§ Task objective
One figure is the whole answer: the number of lines below that contain the word "right".

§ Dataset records

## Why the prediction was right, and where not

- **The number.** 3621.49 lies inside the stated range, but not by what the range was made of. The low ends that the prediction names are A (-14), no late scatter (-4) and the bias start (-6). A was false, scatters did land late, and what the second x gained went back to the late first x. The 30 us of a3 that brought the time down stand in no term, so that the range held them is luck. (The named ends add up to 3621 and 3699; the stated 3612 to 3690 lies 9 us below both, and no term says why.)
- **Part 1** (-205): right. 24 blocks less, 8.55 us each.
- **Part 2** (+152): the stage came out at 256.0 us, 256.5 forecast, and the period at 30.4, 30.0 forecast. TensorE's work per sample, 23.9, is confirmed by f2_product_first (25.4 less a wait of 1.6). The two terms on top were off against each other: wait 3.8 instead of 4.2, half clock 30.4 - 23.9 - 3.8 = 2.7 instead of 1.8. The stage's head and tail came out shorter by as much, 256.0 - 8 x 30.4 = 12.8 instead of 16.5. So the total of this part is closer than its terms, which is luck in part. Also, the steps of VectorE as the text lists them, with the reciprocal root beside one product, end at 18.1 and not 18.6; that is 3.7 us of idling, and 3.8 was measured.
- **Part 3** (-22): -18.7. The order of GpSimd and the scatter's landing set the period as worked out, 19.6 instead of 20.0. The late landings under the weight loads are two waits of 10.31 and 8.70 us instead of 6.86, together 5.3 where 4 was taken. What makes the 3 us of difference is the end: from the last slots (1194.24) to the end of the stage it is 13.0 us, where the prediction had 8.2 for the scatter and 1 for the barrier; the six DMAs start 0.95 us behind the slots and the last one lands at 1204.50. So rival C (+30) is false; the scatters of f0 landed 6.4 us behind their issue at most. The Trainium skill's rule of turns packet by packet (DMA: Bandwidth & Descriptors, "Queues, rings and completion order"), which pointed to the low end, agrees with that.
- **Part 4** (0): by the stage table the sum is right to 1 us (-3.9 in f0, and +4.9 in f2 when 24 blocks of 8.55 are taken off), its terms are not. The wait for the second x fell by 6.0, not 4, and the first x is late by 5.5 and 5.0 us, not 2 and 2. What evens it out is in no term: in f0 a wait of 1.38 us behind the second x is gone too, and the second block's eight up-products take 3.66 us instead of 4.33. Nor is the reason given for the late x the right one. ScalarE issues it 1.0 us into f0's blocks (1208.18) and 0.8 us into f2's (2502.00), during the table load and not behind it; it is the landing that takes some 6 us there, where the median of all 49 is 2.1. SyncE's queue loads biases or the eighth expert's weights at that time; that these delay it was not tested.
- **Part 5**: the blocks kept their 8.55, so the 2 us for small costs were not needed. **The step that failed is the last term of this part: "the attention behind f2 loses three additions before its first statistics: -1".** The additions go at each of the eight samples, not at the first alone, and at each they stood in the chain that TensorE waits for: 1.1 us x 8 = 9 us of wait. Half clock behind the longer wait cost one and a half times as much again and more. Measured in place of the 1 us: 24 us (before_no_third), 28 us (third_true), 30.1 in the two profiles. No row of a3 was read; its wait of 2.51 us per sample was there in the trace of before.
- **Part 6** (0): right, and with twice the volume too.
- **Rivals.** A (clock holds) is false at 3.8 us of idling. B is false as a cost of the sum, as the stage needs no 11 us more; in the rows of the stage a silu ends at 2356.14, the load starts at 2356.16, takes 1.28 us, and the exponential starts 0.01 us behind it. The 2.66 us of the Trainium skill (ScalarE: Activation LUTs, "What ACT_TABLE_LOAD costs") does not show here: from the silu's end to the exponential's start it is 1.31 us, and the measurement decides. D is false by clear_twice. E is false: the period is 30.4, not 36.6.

§ The answer
4